Angst: Warum sie so wichtig für uns sein kann
Angst ist eine unserer sieben Grundemotionen und betrifft uns alle – ein Glück, denn ohne sie könnten wir nicht überleben. Psychiaterin Katharina Domschke weiß, wie Angst uns schützt, was dabei im Körper passiert und wann sie nicht mehr gesund ist.

Foto: mauritius images / Maskot
carpe diem: Wie wichtig ist Angst für uns?
Prof. Dr. Dr. Katharina Domschke: Enorm wichtig. Sie ist wahrscheinlich unsere wichtigste Emotion überhaupt, weil wir ohne sie nicht überleben könnten. Die Angst ist unser eingebautes Alarmsystem, sie warnt uns vor Gefahren. Dank ihr können wir Bedrohungen etwas entgegensetzen – also entweder fliehen, uns wehren oder totstellen. Wir kennen das als Fight-, Flight- oder Freeze-Reaktion.
Okay, kämpfen oder wegrennen, das klingt logisch. Aber ich hatte noch nie den Impuls, mich totzustellen …
Ja, die Freeze-Reaktion ist im Tierreich gängig, beim Menschen heute aber nur selten sinnvoll. Eigentlich nur dann, wenn man einem Bären begegnet. Sie ist auch nicht zu empfehlen, da sie schnell zur Lähmung und zur depressiven Reaktion führen kann.
Die Angst ist unser eingebautes Alarmsystem, sie warnt uns vor Gefahren. Dank ihr können wir Bedrohungen etwas entgegensetzen – also entweder fliehen, uns wehren oder totstellen.
Katharina Domschke
Wo entsteht Angst? Und was passiert dabei in meinem Körper?

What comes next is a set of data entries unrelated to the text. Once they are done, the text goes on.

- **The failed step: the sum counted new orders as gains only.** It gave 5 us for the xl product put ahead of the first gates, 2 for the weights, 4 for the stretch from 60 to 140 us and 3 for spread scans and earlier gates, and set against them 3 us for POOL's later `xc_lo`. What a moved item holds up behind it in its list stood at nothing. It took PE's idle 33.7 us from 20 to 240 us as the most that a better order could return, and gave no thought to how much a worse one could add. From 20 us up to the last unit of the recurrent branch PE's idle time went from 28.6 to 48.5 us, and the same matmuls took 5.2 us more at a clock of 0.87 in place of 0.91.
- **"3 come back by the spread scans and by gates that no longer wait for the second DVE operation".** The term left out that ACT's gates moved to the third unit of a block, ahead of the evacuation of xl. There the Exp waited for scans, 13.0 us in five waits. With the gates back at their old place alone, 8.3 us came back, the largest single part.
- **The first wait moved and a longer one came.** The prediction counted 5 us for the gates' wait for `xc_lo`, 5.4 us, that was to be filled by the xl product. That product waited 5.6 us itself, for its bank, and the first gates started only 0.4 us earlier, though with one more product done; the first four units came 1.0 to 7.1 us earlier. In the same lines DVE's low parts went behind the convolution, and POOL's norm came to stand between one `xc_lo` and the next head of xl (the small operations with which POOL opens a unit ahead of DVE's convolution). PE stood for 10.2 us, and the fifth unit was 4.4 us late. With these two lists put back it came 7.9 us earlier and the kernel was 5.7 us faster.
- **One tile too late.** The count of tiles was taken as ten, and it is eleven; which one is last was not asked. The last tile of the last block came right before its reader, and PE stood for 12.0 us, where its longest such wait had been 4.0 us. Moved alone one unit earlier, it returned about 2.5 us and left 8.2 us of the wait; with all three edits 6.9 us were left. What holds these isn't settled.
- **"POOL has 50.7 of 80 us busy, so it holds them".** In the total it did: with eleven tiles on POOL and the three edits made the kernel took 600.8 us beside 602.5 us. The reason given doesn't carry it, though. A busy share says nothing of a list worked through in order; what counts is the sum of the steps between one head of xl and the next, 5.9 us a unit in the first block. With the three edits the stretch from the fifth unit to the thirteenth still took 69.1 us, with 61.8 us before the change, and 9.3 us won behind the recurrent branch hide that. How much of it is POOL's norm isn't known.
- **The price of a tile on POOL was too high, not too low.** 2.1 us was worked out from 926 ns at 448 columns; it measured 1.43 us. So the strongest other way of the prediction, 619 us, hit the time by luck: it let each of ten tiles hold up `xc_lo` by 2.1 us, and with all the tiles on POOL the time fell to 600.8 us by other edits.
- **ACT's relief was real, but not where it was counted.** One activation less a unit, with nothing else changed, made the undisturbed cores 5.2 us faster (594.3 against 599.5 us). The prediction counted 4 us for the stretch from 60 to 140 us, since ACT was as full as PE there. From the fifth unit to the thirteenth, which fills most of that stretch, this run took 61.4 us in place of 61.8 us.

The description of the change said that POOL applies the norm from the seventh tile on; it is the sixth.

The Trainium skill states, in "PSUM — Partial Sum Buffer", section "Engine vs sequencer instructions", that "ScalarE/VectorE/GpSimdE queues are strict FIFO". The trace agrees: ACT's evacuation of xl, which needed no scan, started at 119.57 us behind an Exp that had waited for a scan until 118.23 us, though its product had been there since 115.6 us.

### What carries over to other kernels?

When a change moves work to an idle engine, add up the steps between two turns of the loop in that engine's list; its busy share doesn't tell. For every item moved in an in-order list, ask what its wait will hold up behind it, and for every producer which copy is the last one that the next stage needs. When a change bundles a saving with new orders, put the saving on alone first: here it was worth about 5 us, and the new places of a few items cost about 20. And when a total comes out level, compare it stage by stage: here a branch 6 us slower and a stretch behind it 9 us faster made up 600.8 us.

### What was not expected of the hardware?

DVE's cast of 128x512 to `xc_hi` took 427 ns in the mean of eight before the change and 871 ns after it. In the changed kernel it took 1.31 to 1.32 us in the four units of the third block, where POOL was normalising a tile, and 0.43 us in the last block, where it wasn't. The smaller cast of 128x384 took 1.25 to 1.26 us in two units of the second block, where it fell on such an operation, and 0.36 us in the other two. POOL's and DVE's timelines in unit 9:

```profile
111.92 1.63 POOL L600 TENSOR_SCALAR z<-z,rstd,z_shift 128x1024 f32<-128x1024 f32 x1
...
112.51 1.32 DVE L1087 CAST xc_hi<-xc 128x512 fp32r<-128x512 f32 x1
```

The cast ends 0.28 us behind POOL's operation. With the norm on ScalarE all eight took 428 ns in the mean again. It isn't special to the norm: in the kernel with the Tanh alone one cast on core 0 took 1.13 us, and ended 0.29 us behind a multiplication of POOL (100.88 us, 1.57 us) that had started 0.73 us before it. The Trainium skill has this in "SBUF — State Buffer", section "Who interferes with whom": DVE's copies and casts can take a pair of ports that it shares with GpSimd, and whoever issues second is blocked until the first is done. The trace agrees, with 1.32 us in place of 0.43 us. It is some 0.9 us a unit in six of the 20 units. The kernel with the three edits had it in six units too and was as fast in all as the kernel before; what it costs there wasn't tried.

Stellen Sie sich vor, sie sehen eine Schlange. Sie könnte giftig sein, deshalb muss jetzt alles ganz schnell gehen. Dieser eingebaute reflexhafte Mechanismus läuft wie folgt ab: Der visuelle Kortex sendet das Signal „Achtung Schlange!“ über den Thalamus direkt zur Amygdala, auch Mandelkern genannt. Sie ist unsere Gefühlszentrale und agiert wie ein Rauchdetektor, der sofort anspringt, wenn nur das leiseste Anzeichen von Bedrohung da ist. Die Amygdala schickt dann sofort ein Warnsignal an den Hirnstamm, wo sich der sogenannte Locus coeruleus befindet – das ist eine Struktur, die Adrenalin ausschüttet und den ganzen Körper damit flutet.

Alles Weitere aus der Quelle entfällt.